I want to see what random number generator package is faster in my neural network.

I am currently changing a code from github, in which both numpy.random and random packages are used to generate random integers, random choices, random samples etc.

The reason that I am changing this code is that for research purposes I would like to set a global seed to be able to compare accuracy performance for different settings of hyperparameters. The problem is that at this moment I have to set 2 global seeds, both for the random package and for the numpy package. Ideally, I would like to set only one seed as drawings from two sequences of random number generators might become correlated more quickly.

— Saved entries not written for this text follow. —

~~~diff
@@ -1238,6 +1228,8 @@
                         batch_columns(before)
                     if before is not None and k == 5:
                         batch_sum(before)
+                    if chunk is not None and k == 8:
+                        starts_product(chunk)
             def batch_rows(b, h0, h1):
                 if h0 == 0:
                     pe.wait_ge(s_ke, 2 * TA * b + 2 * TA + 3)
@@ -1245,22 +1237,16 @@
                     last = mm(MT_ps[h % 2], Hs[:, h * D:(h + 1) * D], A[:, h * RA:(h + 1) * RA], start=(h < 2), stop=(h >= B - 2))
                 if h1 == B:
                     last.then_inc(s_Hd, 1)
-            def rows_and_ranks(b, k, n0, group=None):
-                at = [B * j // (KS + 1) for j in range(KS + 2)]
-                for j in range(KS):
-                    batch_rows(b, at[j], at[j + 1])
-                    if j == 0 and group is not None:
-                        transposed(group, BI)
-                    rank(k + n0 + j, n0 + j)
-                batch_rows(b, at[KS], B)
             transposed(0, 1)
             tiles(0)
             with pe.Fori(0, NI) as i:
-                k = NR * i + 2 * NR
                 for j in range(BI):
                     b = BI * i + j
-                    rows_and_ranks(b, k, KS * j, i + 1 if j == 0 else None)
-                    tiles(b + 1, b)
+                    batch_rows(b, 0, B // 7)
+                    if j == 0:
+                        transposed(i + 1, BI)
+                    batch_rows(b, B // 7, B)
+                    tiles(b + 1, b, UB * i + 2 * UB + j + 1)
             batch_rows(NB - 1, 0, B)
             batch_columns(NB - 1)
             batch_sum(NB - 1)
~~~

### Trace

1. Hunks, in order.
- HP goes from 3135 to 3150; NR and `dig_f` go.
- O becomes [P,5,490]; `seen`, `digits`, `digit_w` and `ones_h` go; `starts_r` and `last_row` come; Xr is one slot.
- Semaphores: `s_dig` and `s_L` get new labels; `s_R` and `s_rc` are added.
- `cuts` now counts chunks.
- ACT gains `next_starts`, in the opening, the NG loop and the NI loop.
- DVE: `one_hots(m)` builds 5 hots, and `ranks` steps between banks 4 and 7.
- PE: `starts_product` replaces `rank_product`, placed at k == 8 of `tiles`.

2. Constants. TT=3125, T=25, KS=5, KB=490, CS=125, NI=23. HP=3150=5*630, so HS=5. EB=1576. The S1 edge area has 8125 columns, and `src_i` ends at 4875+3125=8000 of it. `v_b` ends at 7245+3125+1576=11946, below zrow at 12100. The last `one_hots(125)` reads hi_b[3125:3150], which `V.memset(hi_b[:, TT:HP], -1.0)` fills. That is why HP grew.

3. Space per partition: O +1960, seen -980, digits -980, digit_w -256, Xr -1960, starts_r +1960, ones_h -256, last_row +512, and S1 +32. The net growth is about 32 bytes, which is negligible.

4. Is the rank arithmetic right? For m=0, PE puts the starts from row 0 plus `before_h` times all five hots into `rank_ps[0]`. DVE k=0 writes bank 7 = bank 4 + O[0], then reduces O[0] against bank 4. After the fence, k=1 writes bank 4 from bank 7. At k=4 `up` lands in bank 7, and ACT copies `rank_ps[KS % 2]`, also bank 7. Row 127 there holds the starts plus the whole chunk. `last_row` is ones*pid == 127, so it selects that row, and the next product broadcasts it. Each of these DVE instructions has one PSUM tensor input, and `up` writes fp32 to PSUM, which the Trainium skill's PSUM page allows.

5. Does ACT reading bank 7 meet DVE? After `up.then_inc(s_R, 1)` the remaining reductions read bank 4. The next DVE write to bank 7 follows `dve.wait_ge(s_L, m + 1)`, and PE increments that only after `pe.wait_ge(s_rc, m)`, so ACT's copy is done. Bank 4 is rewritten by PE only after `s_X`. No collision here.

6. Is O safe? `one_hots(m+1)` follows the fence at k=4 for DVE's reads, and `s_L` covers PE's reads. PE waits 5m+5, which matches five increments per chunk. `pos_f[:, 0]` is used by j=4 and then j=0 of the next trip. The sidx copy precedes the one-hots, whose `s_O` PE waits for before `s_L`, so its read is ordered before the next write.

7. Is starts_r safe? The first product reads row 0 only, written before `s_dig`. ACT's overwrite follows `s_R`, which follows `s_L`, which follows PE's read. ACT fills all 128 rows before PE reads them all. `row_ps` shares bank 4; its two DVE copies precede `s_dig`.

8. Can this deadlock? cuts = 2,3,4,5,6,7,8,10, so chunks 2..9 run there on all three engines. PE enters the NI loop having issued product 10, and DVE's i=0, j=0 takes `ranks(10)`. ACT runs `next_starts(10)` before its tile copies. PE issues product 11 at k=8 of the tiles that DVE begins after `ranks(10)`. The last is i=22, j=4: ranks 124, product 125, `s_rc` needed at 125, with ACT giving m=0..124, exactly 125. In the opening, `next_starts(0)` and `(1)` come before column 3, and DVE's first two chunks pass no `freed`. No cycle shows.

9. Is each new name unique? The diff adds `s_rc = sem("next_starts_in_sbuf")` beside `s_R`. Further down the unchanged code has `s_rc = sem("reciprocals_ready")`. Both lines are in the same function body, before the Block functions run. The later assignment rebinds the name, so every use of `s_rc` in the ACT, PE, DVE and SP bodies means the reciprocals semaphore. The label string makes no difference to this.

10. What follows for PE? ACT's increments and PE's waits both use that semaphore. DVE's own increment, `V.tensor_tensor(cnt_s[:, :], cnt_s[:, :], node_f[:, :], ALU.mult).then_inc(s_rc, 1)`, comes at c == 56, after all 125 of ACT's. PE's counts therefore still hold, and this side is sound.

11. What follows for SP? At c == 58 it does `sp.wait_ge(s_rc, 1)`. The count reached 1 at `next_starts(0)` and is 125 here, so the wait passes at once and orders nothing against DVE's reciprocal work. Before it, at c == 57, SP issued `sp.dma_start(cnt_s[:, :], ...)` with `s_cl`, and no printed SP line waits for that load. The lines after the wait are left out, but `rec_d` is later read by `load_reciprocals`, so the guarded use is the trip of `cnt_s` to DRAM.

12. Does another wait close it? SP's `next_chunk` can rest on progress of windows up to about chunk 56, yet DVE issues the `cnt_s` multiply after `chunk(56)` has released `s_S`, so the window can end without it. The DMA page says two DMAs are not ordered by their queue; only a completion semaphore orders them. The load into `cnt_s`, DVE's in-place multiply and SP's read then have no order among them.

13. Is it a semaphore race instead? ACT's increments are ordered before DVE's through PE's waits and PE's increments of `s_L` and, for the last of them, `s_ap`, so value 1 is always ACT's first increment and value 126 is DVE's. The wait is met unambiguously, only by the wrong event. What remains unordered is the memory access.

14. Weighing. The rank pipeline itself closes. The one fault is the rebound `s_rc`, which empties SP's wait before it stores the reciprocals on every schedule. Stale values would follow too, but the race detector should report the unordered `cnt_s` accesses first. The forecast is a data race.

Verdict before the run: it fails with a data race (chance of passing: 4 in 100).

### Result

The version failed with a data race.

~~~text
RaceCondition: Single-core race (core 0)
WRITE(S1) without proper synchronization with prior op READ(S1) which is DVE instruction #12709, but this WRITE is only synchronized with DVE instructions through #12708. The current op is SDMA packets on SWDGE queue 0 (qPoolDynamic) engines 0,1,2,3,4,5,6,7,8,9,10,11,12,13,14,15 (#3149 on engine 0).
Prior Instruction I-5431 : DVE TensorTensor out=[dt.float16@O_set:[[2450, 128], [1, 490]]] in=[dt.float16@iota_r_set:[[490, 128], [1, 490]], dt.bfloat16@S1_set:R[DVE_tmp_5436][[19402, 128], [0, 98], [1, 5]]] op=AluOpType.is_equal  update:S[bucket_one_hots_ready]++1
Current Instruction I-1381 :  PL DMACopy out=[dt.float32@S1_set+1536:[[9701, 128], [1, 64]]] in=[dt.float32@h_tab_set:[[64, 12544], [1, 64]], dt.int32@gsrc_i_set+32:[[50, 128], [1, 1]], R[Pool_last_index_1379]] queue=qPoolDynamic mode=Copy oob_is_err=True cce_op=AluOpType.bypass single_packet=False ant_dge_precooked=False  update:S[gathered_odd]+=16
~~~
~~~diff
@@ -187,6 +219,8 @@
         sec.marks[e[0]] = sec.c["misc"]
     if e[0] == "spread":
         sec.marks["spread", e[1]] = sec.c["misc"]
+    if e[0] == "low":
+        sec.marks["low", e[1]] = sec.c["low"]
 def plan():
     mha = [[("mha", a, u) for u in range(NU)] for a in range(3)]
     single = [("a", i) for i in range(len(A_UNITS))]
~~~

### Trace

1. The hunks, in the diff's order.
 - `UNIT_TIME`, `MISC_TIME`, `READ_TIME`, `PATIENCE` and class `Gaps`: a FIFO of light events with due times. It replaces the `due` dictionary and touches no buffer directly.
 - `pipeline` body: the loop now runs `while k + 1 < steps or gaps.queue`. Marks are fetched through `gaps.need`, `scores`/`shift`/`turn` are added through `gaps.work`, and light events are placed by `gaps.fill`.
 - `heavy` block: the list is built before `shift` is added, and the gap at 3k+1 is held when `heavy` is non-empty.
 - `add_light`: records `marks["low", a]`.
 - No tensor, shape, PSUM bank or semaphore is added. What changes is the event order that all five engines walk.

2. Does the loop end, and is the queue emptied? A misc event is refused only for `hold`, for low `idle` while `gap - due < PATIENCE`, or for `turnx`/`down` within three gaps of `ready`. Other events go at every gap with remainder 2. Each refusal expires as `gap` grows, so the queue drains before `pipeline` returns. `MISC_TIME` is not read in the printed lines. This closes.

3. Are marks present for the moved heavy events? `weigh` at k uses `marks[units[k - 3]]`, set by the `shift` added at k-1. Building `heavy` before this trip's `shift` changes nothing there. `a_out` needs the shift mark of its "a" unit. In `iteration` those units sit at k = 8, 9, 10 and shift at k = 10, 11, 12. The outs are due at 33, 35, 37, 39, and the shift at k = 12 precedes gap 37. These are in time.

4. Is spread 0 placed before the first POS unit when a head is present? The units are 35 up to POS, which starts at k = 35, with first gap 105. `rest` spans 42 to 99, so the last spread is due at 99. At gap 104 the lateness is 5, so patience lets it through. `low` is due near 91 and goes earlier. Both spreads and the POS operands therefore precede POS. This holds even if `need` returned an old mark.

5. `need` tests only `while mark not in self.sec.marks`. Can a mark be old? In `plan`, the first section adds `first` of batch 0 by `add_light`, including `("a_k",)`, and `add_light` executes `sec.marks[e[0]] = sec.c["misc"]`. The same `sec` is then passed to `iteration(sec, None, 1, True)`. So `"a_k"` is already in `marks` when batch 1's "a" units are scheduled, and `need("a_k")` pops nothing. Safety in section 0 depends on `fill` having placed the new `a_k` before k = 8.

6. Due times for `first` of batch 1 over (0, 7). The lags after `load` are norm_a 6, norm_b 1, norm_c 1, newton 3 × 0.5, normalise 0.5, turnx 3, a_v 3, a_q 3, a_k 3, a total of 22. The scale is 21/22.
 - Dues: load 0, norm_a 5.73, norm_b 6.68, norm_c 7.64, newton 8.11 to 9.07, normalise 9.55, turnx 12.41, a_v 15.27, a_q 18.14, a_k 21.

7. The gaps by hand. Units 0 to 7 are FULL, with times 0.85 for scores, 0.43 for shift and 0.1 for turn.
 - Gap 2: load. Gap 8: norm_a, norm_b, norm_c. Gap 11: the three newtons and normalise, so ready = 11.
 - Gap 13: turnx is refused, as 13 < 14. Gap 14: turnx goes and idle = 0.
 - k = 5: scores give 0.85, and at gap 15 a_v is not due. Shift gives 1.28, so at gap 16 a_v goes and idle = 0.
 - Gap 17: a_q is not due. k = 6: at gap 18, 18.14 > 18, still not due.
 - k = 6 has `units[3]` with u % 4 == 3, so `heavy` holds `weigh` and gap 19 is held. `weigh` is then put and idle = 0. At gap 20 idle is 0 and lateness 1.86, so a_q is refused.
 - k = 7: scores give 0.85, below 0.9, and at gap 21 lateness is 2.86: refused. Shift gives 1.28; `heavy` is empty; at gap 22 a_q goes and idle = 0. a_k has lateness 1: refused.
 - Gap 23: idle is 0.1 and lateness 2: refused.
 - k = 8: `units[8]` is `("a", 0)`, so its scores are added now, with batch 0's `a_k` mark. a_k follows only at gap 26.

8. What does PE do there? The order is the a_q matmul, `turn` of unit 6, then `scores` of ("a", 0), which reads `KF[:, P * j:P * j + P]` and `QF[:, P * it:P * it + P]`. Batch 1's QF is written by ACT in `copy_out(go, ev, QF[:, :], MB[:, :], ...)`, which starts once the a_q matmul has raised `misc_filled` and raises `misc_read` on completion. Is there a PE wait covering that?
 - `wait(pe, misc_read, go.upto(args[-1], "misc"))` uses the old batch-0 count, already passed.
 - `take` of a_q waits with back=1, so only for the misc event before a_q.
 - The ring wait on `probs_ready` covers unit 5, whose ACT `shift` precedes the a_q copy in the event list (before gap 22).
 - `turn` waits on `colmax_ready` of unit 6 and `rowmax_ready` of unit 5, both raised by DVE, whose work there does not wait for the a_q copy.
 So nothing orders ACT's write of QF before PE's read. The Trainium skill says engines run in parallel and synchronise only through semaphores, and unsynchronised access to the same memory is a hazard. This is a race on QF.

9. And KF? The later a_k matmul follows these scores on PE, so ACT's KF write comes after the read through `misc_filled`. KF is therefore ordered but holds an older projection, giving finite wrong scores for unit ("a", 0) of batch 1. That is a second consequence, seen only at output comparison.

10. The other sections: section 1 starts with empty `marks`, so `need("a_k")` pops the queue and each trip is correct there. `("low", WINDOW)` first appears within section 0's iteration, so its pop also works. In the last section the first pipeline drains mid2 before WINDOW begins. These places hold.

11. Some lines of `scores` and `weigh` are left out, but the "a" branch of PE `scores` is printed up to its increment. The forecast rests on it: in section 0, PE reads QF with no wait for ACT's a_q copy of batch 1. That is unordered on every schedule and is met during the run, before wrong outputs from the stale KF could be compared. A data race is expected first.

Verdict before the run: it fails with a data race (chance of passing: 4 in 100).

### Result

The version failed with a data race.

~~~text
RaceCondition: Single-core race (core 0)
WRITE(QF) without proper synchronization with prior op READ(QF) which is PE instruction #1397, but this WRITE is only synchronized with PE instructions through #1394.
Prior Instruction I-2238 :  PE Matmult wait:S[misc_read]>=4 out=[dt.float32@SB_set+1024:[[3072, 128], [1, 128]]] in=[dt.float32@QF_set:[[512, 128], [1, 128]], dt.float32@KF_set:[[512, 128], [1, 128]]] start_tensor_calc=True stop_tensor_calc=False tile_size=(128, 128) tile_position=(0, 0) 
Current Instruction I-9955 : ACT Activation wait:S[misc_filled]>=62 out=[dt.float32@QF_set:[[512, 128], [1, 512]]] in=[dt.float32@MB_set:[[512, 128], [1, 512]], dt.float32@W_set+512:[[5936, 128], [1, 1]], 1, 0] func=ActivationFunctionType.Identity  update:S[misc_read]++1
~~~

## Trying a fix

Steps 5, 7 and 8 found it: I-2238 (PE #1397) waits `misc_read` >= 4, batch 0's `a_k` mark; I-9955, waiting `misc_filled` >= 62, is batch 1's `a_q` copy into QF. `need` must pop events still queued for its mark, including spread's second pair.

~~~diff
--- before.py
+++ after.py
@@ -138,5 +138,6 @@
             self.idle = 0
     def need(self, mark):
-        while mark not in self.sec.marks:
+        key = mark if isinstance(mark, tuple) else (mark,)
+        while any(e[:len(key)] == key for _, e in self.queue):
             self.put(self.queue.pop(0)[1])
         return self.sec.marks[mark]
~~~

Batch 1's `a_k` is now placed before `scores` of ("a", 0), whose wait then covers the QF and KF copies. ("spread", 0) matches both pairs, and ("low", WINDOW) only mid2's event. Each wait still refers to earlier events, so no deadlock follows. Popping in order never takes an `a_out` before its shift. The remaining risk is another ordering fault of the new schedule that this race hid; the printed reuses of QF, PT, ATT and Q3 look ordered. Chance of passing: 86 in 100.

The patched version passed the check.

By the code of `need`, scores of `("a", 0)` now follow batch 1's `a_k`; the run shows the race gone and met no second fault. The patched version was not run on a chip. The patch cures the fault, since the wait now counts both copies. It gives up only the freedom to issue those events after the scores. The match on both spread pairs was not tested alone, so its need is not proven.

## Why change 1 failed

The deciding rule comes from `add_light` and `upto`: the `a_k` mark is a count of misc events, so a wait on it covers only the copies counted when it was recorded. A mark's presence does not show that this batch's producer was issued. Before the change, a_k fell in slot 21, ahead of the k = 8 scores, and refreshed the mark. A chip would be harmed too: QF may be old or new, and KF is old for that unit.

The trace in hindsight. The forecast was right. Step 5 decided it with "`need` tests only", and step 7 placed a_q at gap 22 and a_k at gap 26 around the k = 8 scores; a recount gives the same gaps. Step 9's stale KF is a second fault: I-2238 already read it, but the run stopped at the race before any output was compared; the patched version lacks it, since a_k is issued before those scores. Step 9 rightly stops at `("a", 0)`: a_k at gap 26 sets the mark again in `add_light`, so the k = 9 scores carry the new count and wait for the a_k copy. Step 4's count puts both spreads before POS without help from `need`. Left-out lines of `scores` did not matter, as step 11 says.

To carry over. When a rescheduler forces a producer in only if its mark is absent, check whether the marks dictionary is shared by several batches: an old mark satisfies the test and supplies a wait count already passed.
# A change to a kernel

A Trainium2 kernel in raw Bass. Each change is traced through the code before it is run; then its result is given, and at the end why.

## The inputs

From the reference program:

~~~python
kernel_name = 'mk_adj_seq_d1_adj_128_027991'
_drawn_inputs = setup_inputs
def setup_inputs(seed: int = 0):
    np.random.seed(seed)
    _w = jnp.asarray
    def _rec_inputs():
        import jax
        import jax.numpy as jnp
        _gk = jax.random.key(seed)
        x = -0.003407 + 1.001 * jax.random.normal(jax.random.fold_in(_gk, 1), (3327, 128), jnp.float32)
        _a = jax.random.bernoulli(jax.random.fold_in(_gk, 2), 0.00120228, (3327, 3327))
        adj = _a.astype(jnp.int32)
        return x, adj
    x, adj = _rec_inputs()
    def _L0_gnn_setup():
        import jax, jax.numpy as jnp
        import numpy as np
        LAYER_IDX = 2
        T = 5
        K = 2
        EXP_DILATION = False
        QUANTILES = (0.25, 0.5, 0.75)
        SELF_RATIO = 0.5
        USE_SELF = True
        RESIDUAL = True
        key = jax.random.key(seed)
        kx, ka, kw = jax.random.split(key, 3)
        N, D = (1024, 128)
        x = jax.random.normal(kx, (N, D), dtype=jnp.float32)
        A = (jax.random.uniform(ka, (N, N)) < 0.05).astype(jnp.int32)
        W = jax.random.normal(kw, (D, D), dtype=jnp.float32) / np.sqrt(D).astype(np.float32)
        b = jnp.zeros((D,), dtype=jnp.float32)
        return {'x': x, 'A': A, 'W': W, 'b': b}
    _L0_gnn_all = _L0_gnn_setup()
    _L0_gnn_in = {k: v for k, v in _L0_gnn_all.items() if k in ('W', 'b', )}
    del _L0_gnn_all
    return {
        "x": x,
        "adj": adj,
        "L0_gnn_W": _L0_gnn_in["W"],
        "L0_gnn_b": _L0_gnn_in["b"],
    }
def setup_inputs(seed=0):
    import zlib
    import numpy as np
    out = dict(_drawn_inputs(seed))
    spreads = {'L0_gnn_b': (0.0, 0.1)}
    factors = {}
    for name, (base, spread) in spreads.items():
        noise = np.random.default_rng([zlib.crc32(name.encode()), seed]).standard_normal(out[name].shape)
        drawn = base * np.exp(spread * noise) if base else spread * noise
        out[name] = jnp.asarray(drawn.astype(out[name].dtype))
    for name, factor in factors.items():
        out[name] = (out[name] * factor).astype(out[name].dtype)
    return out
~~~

However, I do not know what package will perform better (in terms of speed): numpy or random. So I would like to find seeds for both packages that correspond to exactly the same Mersenne Twister sequence. In that way, the drawings for both models are the same and therefore also the number of iterations in each gradient descent step are the same, leading to a difference in speed only caused by the package I use.

I could not find any documentation on pairs of seeds that end up in the same random number sequence for both packages and also trying out all kind of combinations seems a bit cumbersome.

I have tried the following:

np.random.seed(1)
numpy_1=np.random.randint(0,101)
numpy_2=np.random.randint(0,101)
numpy_3=np.random.randint(0,101)
numpy_4=np.random.randint(0,101)
for i in range(20000000):
    random.seed(i)
    random_1=random.randint(0,101)
    if random_1==numpy_1:
        random_2=random.randint(0,101)
        if random_2==numpy_2:
            random_3=random.randint(0,101)
            if random_3==numpy_3:
                random_4=random.randint(0,101)
                if random_4==numpy_4:
                    break
print(np.random.randint(0,101))
print(random.randint(0,101))

But this did not really work, as could be expected.

Paolo6
  • 53
  • 1
  • 5
  • `np.sin` is slower than `math.sin` when processing one value, but faster when working with a large array. It's likely the same applies to `random`. `np.random` could be slower for one value, but faster if asked to provide thousands. – hpaulj Jul 26 '19 at 20:52

3 Answers3

12

numpy.random and python random work in different ways, although, as you say, they use the same algorithm.

In terms of seed: You can use the set_state and get_state functions from numpy.random (in python random called getstate and setstate) and pass the state from one to another. The structure is slightly different (in python the pos integer is attached to the last element in the state tuple). See the docs for numpy.random.get_state() and random.getstate():

import random
import numpy as np
random.seed(10)
s1 = list(np.random.get_state())
s2 = list(random.getstate())

s1[1] = np.array(s2[1][:-1]).astype('int32')
s1[2] = s2[1][-1]

np.random.set_state(tuple(s1))

print(np.random.random())
print(random.random())
>> 0.5714025946899135
0.5714025946899135

In terms of efficiency: it depends on what you want to do, but numpy is usually better because you can create arrays of elements without the need of a loop:

%timeit np.random.random(10000)
142 µs ± 391 ns per loop (mean ± std. dev. of 7 runs, 10000 loops each)

%timeit [random.random() for i in range(10000)]
1.48 ms ± 2.7 µs per loop (mean ± std. dev. of 7 runs, 1000 loops each)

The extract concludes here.